The process of registering each video sequence both spatially and temporally is a prerequisite for studying facial dynamics across individuals. In this task we aims to extract a relevant facial representation from raw images acquired by standard video cameras, namely face geometry information. To accomplish this task three main research topics will be addressed: 1- Face geometry modeling using Active Appearance Models (AAM); 2- Improve AAM fitting w.r.t. to occlusion and light variability; 3- Accurate 3D facial reconstruction from multiple views using the AAM; 4- Quasi-dense 3D facial reconstruction. |
|
In this sub-task we explore the use of AAM and several proposed improvements in order to create a robust and accurate face geometry model. AAMs are generative nonlinear parametric models of shape and texture, commonly used to model faces. These adaptive template matching methods model the variability of shape and texture captured from a representative training set, being able to fully describe both shape (2D control points localization) and texture (appearance) of the trained faces, as well as unseen faces. Several enhancements were proposed to the traditional AAM where the most relevant was the fitting formulation based on the Inverse Composition Image Alignment. A true gradient derived approach (such as the Simultaneous Inverse Compositional or the ProjectOut formulation) was used rather than a pre-computed numerical estimate leading into a more efficient and accurate fitting quality. Another AAM variant, the combined 2D+3D AAM was also proposed, where a 3D AAM (build with structure from motion) is constrained by a 2D AAM allowing the recovery of the 3D shape of faces from a single image proving to be a more stable model with less local minima prone. We will explore the use of Simultaneous Inverse Compositional or the ProjectOut formulation as well as the 2D+3D AAM to model a sparse 3D model of a face.
In this sub-task we will explore several approach in order to improve the morphable face model with respect to partial occlusions and light variation. One of the major limitations of the Active Appearance Models is its lack of robustness to partial occlusion. A small amount of occlusion is sufficient to cause the AAM search to diverge. AAM fitting minimize the L2 norm (SSD) between the model and the (warped) target image. The use of an appropriate norm, was shown to make the AAM more robust to missing data and outliers. This approach and other light invariant texture models will be also subject to further research.
For the purpose of out research, a 3D facial reconstruction is required. Instead of using 3D dense range models, or dense stereo based reconstruction solutions, we propose to fit a single 2D+3D AAM to multiple images (not less than three cameras) captured simultaneously by uncalibrated cameras positioned arbitrarily in front of the individual’s face. Multiple view AAM fitting provide an accurate 3D sparse facial reconstruction less prone to self occlusion.

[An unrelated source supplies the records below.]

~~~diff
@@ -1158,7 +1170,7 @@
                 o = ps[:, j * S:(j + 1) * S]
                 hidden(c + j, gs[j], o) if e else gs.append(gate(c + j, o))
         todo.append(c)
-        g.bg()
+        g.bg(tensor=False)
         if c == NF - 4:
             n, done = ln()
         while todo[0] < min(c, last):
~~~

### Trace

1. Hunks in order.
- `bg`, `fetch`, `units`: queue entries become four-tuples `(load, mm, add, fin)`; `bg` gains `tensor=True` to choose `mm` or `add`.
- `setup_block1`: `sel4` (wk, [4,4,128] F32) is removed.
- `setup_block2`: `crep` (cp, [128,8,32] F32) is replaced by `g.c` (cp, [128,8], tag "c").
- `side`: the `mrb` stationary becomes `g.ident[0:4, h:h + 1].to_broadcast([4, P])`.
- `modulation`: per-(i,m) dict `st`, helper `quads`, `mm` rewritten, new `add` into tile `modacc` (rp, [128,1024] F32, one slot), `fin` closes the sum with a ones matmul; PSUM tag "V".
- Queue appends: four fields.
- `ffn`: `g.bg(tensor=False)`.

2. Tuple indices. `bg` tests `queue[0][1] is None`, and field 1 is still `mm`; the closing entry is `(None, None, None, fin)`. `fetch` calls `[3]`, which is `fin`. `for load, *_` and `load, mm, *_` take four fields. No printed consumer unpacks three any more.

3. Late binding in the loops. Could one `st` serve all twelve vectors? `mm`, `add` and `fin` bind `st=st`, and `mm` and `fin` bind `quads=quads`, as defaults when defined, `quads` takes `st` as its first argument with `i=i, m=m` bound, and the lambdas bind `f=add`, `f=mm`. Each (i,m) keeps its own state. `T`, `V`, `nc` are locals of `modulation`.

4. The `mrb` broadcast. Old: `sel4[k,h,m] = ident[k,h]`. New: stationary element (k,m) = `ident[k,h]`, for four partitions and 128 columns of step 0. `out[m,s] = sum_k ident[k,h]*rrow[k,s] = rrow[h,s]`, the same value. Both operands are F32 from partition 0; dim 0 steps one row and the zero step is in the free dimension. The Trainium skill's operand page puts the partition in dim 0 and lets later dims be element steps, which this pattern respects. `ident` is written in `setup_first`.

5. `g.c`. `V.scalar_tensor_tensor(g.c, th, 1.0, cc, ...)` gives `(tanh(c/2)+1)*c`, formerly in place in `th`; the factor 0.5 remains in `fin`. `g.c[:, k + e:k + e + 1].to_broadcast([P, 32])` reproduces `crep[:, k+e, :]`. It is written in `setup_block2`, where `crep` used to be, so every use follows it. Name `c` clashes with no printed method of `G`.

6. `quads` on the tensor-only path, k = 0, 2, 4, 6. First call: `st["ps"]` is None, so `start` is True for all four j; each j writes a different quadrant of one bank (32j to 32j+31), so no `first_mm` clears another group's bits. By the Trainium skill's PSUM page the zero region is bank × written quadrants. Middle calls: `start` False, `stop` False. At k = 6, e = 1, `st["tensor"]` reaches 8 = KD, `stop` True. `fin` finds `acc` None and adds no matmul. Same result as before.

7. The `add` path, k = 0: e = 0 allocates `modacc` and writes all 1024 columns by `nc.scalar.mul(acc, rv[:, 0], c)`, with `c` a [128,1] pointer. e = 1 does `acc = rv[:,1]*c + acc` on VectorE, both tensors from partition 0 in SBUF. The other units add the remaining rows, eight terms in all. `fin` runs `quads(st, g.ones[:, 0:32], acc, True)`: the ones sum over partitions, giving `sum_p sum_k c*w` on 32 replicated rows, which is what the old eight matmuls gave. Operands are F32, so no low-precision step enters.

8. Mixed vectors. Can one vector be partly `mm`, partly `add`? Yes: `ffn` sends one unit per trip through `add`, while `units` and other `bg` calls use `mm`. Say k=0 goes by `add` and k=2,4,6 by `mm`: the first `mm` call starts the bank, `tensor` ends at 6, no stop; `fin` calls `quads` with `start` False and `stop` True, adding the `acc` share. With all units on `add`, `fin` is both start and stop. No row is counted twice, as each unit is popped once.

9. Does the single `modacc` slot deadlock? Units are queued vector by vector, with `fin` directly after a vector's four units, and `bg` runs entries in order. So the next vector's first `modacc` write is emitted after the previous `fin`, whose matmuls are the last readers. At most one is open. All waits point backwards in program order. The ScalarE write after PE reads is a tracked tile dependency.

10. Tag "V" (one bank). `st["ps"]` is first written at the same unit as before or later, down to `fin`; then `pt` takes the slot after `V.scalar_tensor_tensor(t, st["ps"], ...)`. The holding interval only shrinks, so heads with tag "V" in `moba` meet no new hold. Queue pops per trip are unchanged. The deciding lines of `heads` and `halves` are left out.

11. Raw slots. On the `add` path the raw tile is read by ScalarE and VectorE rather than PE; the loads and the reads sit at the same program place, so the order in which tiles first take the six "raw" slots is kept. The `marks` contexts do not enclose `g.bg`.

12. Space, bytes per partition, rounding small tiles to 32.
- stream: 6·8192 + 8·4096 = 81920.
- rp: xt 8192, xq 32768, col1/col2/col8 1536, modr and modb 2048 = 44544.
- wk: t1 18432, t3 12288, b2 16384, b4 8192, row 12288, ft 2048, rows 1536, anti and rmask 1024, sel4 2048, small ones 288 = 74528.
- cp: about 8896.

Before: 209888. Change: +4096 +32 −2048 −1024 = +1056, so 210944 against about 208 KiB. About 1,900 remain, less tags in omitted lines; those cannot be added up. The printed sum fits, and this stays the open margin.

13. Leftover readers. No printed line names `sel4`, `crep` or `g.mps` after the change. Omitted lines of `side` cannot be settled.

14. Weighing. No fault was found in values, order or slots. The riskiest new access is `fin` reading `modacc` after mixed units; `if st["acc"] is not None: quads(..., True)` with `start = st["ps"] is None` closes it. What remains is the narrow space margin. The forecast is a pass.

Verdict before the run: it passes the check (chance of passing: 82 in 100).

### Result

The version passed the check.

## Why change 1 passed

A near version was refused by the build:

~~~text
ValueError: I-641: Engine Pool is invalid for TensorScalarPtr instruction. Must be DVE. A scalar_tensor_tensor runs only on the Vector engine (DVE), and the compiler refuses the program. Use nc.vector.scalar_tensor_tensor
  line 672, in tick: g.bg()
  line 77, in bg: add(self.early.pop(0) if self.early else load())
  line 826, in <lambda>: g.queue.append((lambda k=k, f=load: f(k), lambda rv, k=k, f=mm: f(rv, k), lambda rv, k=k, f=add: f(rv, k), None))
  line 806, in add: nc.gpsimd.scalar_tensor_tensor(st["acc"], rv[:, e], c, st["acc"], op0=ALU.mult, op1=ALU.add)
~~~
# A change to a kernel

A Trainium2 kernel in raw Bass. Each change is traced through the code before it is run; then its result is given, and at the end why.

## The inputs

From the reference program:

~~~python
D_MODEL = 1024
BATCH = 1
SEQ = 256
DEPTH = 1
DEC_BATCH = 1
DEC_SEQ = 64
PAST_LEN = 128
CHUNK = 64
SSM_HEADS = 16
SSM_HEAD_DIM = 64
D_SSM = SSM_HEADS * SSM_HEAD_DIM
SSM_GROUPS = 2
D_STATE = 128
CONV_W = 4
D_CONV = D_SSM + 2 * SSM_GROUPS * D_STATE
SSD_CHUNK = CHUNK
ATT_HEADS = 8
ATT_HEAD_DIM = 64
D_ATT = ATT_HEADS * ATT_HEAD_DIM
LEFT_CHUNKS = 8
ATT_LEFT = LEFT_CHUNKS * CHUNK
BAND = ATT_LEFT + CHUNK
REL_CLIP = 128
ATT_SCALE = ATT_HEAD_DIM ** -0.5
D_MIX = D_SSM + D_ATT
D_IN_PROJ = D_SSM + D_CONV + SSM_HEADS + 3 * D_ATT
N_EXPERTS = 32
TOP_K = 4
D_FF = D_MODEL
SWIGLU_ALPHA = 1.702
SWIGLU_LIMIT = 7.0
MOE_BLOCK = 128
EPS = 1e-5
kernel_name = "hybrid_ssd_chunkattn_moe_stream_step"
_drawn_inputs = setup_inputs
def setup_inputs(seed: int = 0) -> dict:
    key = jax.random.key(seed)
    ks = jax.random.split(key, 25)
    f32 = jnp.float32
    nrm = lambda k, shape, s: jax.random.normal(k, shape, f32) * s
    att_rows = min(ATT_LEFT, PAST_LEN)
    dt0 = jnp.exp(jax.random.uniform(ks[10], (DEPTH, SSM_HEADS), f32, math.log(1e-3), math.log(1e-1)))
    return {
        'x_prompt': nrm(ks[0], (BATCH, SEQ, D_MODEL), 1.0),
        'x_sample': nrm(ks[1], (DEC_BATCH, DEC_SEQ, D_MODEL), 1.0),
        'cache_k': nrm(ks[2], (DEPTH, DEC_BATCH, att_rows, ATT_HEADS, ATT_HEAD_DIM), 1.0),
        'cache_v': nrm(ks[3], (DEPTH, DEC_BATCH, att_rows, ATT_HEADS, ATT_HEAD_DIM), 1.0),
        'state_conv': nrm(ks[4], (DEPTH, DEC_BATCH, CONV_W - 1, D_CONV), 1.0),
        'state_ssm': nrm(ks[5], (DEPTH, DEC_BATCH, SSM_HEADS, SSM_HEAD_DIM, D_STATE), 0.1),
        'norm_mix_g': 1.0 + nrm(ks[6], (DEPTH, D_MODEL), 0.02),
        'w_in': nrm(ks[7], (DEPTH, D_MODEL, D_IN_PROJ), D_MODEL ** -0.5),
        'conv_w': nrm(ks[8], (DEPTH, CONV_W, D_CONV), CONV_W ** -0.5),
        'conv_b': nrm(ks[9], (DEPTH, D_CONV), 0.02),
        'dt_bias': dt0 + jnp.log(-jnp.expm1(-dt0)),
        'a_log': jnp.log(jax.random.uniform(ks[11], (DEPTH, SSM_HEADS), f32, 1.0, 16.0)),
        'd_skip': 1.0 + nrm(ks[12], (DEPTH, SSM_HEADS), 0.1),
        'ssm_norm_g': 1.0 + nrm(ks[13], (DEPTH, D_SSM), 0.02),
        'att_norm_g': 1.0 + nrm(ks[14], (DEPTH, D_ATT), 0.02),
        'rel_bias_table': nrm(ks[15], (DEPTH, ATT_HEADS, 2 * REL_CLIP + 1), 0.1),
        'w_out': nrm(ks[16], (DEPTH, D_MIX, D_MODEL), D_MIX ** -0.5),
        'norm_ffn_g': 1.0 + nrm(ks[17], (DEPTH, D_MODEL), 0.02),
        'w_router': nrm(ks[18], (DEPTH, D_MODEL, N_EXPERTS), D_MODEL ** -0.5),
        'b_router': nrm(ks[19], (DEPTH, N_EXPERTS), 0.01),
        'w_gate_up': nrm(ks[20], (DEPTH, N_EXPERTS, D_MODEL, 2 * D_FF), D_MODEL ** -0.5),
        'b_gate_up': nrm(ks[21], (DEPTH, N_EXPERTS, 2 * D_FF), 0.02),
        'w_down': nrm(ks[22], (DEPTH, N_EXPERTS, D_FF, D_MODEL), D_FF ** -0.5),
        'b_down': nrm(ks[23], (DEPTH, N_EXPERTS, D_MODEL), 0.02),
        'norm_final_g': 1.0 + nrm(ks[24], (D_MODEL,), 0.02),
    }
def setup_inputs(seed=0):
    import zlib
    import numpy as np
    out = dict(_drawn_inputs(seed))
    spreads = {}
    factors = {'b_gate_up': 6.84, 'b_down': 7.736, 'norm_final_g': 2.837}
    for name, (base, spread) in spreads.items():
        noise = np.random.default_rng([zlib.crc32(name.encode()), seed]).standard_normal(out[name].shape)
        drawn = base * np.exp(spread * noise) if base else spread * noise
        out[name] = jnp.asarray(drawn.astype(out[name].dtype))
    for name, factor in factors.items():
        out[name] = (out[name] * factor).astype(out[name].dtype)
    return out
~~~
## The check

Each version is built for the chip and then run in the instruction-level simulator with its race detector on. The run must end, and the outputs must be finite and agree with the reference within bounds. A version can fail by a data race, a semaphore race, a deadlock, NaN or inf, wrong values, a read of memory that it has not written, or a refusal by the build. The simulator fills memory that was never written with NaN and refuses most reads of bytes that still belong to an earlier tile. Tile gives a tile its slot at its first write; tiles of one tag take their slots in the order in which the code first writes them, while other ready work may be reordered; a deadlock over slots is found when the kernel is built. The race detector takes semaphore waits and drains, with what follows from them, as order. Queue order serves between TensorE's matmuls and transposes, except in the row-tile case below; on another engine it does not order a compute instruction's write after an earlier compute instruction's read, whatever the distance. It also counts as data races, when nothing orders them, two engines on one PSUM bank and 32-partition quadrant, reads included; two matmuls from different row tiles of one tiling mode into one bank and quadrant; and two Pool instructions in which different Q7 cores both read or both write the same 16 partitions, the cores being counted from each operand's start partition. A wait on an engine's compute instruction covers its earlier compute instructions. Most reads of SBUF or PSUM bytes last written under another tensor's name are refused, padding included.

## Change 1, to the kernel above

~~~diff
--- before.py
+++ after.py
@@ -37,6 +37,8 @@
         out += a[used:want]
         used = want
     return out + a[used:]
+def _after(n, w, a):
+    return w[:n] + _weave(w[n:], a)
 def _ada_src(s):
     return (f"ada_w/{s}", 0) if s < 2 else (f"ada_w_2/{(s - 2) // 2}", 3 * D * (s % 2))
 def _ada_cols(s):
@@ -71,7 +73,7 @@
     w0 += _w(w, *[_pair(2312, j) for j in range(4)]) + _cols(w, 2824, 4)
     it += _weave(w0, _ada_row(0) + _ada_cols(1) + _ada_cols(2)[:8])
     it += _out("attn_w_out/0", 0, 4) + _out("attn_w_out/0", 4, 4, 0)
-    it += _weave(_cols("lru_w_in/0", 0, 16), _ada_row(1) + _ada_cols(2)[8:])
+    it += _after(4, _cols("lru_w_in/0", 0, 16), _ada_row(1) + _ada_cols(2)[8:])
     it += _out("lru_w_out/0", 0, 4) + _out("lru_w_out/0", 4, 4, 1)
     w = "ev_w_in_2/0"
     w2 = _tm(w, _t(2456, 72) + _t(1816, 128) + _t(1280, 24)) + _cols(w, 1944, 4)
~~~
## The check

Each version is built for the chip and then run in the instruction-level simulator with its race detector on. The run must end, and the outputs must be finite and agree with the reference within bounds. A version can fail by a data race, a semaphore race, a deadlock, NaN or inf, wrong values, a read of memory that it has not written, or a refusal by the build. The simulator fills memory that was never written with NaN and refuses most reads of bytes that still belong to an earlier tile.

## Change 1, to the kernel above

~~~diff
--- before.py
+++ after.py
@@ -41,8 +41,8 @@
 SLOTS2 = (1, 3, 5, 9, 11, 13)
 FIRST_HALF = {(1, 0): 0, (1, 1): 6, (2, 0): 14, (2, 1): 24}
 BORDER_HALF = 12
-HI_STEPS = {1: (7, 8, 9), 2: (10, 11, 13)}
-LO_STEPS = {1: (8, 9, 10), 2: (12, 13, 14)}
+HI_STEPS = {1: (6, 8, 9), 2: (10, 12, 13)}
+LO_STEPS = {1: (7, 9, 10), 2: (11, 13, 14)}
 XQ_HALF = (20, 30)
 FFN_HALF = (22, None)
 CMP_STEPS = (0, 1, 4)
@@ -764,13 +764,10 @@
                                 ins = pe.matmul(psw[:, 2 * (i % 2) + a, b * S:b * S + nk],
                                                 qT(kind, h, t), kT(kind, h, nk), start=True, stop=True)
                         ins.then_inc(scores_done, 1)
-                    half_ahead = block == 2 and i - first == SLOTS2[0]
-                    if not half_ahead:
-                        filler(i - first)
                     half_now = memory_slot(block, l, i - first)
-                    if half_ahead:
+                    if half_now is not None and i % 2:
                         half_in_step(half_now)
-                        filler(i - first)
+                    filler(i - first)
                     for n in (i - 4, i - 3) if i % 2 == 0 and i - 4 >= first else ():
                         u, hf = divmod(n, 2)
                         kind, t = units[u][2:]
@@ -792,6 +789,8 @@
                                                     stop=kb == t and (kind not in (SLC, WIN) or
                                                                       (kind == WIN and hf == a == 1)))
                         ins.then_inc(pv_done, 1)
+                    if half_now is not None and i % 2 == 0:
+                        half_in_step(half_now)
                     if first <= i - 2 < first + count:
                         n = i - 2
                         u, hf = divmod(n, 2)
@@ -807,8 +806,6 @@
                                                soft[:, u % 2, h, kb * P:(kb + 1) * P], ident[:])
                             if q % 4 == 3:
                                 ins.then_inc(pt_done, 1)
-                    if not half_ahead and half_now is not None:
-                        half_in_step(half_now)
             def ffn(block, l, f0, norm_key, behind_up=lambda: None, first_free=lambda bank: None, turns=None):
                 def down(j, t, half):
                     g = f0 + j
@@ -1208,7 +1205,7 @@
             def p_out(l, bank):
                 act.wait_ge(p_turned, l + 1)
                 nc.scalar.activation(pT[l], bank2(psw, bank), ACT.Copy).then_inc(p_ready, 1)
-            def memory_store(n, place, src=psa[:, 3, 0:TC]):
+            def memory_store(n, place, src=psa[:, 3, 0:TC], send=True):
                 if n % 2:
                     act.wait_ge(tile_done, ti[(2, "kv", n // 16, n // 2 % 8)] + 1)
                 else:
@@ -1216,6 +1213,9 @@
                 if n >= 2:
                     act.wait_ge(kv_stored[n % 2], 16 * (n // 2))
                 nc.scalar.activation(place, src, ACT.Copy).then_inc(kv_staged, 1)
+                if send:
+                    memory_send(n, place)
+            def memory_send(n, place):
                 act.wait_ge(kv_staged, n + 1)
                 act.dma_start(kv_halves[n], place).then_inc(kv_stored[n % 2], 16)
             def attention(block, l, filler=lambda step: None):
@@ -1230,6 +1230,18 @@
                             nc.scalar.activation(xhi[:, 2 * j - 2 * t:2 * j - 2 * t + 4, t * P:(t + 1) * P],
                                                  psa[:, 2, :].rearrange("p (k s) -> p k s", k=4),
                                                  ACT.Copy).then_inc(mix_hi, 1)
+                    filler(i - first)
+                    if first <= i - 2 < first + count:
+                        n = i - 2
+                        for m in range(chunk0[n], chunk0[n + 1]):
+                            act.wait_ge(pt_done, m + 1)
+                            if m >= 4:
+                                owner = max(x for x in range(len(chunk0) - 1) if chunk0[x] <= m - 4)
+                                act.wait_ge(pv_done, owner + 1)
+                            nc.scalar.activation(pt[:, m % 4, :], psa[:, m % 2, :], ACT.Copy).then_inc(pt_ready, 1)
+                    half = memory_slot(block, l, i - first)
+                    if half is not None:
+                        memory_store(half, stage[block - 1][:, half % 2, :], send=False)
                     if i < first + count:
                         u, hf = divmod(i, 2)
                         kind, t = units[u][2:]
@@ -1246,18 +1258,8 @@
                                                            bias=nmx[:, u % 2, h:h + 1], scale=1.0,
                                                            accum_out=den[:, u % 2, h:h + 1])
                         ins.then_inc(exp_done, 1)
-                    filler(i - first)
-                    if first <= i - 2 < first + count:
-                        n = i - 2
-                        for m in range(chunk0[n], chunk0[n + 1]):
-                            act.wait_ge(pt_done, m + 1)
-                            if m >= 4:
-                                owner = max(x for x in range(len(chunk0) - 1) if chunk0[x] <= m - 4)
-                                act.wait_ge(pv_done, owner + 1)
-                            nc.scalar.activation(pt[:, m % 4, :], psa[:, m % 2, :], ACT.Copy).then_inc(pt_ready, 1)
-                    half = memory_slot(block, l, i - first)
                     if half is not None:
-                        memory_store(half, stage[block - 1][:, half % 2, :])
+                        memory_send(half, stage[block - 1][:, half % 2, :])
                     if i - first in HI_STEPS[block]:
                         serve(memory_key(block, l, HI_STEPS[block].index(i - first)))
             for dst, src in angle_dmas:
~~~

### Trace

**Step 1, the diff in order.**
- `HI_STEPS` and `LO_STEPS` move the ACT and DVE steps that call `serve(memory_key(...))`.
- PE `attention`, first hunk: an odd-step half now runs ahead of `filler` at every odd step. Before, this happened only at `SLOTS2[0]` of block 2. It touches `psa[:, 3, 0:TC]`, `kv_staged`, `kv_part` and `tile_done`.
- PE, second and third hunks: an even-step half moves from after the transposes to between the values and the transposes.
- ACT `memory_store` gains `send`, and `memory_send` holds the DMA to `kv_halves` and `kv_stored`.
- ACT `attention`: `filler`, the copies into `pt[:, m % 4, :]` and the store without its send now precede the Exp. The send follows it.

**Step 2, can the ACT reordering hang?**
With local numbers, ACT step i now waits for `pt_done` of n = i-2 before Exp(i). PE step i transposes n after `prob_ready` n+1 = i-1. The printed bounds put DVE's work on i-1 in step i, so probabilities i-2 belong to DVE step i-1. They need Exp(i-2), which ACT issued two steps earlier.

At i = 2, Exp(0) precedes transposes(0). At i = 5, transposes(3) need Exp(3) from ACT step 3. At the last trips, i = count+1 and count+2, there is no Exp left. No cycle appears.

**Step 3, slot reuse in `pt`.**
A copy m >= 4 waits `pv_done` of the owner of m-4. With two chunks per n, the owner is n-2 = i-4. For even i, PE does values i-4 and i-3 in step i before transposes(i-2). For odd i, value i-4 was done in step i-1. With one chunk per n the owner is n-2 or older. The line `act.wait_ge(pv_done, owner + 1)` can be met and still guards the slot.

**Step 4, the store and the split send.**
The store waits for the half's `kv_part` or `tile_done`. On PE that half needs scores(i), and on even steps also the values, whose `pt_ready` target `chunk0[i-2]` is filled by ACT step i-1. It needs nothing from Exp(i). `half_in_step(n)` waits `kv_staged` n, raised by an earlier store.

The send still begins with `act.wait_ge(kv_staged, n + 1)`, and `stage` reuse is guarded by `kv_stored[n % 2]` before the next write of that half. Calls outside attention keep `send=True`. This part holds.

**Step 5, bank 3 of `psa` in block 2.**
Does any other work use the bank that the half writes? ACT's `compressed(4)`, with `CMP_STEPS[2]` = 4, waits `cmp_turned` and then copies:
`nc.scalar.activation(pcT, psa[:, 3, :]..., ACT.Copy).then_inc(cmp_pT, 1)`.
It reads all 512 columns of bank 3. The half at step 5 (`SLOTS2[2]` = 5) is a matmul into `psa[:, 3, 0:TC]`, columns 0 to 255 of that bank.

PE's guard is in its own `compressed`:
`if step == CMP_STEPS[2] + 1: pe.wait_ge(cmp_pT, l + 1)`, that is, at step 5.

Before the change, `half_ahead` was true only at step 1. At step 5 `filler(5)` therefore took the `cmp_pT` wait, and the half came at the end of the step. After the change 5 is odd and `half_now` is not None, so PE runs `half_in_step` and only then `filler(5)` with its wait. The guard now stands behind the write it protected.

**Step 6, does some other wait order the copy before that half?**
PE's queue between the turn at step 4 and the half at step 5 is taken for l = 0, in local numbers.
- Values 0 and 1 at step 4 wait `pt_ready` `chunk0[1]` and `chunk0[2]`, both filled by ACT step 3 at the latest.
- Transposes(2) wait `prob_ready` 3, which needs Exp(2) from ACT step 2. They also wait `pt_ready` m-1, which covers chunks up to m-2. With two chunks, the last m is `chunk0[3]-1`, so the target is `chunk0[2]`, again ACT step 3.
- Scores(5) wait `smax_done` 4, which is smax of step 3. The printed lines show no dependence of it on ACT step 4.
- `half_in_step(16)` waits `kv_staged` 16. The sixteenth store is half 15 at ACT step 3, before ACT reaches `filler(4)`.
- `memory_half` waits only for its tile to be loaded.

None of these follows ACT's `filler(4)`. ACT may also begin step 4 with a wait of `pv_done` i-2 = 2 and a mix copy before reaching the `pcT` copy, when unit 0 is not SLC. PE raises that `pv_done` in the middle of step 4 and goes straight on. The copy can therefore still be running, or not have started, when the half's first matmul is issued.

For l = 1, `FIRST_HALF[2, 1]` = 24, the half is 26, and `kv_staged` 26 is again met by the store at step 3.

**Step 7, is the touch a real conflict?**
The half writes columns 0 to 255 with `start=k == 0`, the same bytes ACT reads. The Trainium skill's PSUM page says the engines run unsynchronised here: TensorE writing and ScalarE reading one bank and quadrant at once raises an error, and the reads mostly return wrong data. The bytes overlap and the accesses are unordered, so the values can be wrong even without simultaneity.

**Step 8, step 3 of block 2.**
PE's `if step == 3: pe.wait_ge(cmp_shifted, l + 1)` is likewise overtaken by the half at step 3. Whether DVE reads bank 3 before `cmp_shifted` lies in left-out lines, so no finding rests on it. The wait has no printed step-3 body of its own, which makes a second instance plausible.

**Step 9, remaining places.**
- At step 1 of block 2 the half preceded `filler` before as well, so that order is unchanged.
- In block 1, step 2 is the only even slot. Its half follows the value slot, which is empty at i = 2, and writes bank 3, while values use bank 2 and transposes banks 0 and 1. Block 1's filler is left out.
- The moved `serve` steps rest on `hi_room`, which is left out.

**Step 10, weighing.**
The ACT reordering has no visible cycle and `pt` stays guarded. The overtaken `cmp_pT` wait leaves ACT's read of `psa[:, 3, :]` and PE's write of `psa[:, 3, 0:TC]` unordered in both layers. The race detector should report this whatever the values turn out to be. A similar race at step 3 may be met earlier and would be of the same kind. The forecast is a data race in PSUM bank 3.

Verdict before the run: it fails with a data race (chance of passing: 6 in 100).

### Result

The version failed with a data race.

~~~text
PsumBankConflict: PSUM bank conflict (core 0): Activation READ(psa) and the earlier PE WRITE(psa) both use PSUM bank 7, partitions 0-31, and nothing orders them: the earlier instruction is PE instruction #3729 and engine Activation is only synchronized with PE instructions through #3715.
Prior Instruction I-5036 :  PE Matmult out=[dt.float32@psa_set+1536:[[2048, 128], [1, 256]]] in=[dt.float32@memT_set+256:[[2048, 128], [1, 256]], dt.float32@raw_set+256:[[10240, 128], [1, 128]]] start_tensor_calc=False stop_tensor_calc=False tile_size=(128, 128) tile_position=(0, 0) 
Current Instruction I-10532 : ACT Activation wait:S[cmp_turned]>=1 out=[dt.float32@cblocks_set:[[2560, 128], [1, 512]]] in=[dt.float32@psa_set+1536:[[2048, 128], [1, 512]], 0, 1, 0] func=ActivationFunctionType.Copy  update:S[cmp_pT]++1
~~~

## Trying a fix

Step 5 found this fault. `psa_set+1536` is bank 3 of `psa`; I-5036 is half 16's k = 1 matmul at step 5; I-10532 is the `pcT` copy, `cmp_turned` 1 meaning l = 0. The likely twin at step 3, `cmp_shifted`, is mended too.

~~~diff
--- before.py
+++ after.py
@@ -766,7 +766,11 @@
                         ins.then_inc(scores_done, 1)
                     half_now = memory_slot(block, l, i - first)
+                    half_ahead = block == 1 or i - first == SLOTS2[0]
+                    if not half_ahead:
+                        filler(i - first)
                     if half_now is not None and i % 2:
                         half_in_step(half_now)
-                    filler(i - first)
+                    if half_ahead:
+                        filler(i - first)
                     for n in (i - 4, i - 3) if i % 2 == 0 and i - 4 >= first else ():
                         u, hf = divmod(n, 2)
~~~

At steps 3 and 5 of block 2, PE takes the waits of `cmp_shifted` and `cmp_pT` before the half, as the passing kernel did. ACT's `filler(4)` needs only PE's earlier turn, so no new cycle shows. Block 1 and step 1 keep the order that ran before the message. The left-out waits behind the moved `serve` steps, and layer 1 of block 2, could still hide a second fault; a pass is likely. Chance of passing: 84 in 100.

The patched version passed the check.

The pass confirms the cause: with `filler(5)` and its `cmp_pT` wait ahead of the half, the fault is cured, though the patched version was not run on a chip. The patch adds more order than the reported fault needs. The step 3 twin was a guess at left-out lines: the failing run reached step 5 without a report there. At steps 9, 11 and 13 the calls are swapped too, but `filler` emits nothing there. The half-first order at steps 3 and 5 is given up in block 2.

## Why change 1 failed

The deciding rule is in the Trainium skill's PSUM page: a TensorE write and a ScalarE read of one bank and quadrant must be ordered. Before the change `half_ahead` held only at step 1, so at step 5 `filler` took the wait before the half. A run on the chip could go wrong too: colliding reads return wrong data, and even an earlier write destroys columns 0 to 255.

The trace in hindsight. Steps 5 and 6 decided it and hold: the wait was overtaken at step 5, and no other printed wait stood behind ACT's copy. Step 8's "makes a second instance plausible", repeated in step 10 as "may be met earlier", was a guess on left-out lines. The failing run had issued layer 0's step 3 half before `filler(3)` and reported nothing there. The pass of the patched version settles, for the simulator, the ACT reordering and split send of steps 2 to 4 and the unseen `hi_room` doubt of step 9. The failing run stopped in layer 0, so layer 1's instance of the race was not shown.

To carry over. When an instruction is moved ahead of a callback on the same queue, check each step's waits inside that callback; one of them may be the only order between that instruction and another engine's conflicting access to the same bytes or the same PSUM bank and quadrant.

In order to robustly characterize the facial dynamics using the sparse reconstruction obtained with the 2D+3D AAM, it is necessary to make this discretization process sufficiently refined to accurately capture the individual ́s facial dynamics. To accomplish this task, and since the facial reconstruction is based on an AAM model, it is necessary to increase the density of reconstruction, intensifying the number of vertices, using densification approaches.
Summarizing, this task aims the 3D quasi-dense facial reconstruction from multiple view images using a single 2D+3D AAM. This task will also devote further investigation on robust solutions for the AAM fitting under occlusions and light invariant texture models.